____ Data

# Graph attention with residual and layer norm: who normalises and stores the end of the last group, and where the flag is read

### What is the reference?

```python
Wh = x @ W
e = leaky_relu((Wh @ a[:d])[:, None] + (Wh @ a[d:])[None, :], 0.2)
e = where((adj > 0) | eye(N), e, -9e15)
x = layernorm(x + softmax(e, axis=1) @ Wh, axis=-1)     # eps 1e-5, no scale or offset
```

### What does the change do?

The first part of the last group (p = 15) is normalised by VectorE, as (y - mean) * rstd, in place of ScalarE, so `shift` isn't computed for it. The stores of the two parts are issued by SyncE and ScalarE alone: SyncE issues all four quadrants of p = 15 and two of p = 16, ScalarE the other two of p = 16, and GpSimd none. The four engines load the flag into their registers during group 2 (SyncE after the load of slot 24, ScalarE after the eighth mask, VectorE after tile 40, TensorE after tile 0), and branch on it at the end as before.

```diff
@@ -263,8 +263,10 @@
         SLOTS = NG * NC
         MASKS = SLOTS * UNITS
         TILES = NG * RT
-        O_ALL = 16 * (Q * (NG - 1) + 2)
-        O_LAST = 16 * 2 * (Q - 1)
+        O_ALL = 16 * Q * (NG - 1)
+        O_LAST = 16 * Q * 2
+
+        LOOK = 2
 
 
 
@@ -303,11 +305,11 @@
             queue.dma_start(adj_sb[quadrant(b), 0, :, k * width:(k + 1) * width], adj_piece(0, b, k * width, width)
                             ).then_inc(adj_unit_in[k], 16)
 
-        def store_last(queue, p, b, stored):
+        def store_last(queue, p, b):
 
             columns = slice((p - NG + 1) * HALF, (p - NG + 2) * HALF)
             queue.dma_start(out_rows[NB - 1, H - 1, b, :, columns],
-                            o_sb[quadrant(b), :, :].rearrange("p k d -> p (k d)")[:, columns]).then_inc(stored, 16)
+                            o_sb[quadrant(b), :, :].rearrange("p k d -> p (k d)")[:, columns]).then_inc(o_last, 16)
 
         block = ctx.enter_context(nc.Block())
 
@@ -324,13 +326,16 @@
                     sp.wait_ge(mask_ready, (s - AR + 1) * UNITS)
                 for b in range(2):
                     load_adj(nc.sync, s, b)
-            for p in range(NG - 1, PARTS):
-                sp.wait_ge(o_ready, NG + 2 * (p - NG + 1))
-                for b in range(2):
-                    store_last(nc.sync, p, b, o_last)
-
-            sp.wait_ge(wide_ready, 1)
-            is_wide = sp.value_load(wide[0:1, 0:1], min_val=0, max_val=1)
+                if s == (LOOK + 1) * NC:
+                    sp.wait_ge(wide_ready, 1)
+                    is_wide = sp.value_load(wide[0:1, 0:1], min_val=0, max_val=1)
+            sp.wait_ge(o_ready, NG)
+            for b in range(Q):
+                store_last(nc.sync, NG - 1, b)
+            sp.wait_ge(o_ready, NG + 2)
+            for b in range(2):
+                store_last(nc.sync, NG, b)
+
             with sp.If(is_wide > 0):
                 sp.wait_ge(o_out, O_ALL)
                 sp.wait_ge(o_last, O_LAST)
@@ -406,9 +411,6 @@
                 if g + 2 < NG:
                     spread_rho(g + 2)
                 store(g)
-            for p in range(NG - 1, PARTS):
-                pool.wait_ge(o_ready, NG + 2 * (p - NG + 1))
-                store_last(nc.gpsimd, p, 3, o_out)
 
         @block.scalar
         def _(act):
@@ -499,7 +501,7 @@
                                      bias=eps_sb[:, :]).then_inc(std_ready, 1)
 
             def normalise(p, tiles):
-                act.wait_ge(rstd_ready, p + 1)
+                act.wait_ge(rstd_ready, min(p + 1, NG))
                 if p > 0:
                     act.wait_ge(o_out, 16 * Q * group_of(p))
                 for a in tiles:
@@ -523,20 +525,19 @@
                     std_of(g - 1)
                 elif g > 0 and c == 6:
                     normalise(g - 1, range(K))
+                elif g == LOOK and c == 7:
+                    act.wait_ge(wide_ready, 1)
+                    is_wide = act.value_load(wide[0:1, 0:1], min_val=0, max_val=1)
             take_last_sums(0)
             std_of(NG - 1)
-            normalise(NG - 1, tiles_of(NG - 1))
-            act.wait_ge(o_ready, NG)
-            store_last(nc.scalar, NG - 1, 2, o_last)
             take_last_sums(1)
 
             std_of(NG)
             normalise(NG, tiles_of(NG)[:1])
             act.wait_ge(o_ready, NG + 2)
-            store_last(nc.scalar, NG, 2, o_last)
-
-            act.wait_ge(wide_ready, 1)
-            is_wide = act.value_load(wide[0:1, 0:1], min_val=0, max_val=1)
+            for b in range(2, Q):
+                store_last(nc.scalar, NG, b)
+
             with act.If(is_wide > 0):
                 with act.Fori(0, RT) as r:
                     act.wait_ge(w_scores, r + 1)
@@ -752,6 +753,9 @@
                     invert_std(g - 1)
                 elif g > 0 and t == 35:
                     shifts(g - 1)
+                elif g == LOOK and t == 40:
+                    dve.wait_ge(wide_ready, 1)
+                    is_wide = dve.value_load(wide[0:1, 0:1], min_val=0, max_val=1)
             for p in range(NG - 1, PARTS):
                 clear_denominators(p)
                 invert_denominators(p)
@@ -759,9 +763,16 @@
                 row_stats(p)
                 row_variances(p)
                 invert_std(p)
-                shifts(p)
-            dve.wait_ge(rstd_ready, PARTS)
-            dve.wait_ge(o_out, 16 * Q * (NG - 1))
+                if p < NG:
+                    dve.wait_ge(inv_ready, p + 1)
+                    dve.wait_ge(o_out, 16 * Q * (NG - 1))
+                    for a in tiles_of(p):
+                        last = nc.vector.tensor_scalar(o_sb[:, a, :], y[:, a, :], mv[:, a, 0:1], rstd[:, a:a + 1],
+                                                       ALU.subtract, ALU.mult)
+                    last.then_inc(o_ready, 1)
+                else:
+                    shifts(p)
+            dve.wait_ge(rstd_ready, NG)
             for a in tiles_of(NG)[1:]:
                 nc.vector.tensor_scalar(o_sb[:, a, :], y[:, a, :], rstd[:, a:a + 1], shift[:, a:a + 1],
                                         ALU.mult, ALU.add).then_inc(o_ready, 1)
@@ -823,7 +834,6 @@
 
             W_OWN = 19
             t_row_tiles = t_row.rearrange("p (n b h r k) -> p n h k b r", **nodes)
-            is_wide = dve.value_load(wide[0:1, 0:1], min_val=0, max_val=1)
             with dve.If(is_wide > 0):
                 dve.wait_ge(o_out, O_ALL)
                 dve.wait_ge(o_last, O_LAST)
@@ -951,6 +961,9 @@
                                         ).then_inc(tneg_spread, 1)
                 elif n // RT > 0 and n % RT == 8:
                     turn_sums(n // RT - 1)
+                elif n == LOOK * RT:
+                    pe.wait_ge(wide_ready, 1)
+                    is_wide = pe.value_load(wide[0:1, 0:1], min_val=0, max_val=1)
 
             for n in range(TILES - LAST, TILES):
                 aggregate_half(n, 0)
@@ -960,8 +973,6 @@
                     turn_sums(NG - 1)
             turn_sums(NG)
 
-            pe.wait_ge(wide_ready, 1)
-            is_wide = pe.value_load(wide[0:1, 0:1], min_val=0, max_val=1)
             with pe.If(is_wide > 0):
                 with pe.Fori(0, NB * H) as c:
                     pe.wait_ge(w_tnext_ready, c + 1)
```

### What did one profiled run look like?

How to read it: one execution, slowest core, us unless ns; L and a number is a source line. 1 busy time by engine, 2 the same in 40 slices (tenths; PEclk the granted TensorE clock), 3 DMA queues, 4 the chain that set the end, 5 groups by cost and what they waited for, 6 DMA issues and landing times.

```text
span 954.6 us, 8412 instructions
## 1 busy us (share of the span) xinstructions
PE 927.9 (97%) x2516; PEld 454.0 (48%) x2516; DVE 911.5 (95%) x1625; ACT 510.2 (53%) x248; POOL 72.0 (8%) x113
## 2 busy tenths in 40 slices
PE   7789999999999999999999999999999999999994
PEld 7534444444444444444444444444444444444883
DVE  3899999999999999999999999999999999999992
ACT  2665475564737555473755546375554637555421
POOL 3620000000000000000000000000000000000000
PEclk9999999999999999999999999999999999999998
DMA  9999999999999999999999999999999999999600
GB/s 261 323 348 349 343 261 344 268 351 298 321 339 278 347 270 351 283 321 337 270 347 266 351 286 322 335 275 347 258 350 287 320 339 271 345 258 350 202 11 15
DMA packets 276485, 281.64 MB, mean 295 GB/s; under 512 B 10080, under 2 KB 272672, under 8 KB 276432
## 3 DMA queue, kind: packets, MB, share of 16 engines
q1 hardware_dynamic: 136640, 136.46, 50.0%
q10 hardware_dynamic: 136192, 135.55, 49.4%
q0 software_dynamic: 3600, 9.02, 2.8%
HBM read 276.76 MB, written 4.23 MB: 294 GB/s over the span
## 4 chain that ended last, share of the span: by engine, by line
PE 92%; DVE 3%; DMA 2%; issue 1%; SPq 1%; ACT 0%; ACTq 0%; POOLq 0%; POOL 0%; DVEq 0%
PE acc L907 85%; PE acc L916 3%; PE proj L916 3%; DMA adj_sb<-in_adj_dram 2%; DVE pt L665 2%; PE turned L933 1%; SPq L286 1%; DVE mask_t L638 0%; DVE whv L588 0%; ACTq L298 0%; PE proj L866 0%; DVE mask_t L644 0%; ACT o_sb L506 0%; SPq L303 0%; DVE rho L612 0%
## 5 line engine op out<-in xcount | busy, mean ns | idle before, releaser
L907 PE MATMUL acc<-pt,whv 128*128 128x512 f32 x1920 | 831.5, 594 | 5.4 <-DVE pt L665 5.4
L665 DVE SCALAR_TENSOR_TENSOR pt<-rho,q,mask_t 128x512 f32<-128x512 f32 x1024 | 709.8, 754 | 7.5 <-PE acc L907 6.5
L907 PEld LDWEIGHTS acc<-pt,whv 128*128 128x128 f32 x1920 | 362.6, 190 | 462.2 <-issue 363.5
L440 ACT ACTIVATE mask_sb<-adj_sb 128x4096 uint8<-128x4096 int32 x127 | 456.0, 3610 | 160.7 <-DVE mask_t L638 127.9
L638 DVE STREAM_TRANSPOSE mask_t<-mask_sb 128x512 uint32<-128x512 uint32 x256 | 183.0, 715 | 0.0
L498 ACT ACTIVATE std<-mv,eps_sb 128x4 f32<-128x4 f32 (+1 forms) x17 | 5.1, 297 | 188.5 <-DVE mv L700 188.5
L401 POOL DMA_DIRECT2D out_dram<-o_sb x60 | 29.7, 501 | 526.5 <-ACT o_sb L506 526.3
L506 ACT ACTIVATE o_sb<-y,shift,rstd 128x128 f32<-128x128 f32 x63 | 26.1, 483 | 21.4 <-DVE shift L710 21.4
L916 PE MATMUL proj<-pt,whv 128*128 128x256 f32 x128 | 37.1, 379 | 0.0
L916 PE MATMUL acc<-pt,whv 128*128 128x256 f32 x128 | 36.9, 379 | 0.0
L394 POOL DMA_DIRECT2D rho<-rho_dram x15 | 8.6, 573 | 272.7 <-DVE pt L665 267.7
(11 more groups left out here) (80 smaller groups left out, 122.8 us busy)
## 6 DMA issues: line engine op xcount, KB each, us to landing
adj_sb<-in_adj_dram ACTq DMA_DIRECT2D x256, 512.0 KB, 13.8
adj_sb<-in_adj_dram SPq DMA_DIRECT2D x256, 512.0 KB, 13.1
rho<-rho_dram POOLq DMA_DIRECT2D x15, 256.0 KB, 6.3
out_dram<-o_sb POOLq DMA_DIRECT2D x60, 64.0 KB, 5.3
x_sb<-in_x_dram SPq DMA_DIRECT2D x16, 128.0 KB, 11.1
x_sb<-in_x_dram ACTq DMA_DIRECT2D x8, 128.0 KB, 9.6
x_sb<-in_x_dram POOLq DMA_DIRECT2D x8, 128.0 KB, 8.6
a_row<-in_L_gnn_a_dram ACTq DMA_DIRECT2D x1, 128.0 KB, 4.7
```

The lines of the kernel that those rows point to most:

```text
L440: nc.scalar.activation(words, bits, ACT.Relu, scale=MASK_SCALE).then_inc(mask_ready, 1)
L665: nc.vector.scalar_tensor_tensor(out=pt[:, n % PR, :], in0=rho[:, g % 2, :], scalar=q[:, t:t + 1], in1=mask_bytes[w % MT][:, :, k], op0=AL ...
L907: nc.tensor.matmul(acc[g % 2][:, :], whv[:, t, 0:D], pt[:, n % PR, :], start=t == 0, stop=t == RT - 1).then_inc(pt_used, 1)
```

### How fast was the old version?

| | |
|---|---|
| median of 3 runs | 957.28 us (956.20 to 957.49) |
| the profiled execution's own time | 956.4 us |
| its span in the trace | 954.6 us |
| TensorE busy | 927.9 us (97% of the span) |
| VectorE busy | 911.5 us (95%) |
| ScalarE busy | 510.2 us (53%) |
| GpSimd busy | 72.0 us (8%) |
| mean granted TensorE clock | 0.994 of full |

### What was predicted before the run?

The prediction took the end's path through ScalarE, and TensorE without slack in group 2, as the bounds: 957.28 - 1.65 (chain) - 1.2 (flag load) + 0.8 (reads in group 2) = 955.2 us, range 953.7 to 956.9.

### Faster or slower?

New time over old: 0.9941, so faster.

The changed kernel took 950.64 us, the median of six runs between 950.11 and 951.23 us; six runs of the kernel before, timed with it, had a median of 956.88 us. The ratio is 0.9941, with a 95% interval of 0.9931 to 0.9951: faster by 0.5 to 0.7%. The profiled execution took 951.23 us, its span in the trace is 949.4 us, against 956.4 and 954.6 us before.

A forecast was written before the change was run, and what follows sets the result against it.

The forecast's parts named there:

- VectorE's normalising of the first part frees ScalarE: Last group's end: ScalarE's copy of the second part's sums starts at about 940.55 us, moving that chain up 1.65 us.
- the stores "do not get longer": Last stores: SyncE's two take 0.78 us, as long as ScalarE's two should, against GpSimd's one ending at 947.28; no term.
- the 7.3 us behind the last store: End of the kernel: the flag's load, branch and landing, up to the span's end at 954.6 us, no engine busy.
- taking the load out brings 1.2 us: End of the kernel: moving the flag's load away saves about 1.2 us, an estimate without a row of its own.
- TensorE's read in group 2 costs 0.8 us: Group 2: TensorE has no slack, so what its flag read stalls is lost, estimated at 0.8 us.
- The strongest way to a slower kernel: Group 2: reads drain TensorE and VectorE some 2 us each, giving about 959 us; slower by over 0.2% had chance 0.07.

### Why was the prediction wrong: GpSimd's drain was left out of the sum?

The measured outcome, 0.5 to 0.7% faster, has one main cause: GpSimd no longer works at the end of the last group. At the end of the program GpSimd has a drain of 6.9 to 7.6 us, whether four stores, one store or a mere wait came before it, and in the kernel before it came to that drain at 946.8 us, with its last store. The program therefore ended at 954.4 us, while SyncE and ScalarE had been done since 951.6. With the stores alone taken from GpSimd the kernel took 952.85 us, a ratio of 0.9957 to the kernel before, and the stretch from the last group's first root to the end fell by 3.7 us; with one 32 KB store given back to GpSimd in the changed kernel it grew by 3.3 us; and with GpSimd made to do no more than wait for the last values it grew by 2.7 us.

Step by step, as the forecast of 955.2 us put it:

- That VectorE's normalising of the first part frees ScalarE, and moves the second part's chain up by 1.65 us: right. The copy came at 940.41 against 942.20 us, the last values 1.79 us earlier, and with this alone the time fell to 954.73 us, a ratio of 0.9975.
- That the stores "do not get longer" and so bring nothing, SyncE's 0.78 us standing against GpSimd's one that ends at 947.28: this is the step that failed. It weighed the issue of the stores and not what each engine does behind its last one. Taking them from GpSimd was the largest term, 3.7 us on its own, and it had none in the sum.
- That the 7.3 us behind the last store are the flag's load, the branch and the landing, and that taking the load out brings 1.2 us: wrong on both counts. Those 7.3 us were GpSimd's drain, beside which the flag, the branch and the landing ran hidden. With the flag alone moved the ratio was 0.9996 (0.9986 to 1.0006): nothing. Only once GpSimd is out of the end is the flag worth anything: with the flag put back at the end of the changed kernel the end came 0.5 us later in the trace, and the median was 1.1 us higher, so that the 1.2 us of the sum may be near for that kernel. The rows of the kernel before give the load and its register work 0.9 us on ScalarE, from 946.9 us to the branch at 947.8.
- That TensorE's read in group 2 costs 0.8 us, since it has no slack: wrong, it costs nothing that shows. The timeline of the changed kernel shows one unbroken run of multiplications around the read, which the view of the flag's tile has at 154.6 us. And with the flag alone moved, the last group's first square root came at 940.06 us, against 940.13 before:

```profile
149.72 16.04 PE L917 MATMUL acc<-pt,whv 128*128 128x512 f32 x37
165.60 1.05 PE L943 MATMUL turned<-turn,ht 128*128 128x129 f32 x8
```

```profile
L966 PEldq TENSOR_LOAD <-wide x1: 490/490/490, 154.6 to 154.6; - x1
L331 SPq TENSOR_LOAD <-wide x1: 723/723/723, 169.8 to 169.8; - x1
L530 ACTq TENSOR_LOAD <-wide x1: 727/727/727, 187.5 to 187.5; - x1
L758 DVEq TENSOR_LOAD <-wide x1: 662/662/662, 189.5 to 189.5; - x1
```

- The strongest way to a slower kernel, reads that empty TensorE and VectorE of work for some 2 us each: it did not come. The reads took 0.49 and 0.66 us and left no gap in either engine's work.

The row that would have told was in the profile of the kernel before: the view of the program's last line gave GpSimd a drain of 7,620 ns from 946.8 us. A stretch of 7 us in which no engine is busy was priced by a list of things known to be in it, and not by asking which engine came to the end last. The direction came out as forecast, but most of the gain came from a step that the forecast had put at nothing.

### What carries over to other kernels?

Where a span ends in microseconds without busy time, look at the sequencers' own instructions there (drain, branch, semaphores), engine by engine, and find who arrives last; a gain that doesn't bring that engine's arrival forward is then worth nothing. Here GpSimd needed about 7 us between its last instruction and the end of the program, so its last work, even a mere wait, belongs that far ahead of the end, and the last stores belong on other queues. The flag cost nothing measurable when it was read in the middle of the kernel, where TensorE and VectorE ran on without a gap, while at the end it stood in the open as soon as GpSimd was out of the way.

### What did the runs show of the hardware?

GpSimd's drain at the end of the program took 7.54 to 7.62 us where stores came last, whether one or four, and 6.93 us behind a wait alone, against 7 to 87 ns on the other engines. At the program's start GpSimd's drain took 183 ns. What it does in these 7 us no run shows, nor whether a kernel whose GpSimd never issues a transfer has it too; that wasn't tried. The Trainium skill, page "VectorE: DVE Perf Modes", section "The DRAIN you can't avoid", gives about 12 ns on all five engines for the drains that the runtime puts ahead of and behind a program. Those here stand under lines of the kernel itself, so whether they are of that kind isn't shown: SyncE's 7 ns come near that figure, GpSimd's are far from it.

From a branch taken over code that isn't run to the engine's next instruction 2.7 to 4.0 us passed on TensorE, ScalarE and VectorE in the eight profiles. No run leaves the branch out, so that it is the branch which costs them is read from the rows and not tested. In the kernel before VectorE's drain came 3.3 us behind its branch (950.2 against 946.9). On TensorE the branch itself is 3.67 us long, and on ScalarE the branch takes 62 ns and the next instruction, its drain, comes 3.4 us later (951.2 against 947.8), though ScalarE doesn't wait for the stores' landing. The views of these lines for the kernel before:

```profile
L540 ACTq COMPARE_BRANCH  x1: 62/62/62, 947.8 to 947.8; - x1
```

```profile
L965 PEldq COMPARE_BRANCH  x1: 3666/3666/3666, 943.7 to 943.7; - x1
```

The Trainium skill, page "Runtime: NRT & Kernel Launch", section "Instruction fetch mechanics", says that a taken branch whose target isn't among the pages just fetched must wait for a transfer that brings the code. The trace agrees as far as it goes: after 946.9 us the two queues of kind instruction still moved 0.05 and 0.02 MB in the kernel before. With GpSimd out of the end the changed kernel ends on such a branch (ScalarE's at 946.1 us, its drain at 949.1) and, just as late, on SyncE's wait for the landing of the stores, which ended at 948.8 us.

________

- _Work instruction_
Begin at the line above that has "### Why was" and stop after the line that has "- That the stores", copying each line exactly and adding nothing else.

- _Answer to the exercise_
### Why was the prediction wrong: GpSimd's drain was left out of the sum?

The measured outcome, 0.5 to 0.7% faster, has one main cause: GpSimd no longer works at the end of the last group. At the end of the program GpSimd has a drain of 6.9 to 7.6 us, whether four stores, one store or a mere wait came before it, and in the kernel before it came to that drain at 946.8 us, with its last store. The program therefore ended at 954.4 us, while SyncE and ScalarE had been done since 951.6. With the stores alone taken from GpSimd the kernel took 952.85 us, a ratio of 0.9957 to the kernel before, and the stretch from the last group's first root to the end fell by 3.7 us; with one 32 KB store given back to GpSimd in the changed kernel it grew by 3.3 us; and with GpSimd made to do no more than wait for the last values it grew by 2.7 us.

Step by step, as the forecast of 955.2 us put it:

- That VectorE's normalising of the first part frees ScalarE, and moves the second part's chain up by 1.65 us: right. The copy came at 940.41 against 942.20 us, the last values 1.79 us earlier, and with this alone the time fell to 954.73 us, a ratio of 0.9975.
- That the stores "do not get longer" and so bring nothing, SyncE's 0.78 us standing against GpSimd's one that ends at 947.28: this is the step that failed. It weighed the issue of the stores and not what each engine does behind its last one. Taking them from GpSimd was the largest term, 3.7 us on its own, and it had none in the sum.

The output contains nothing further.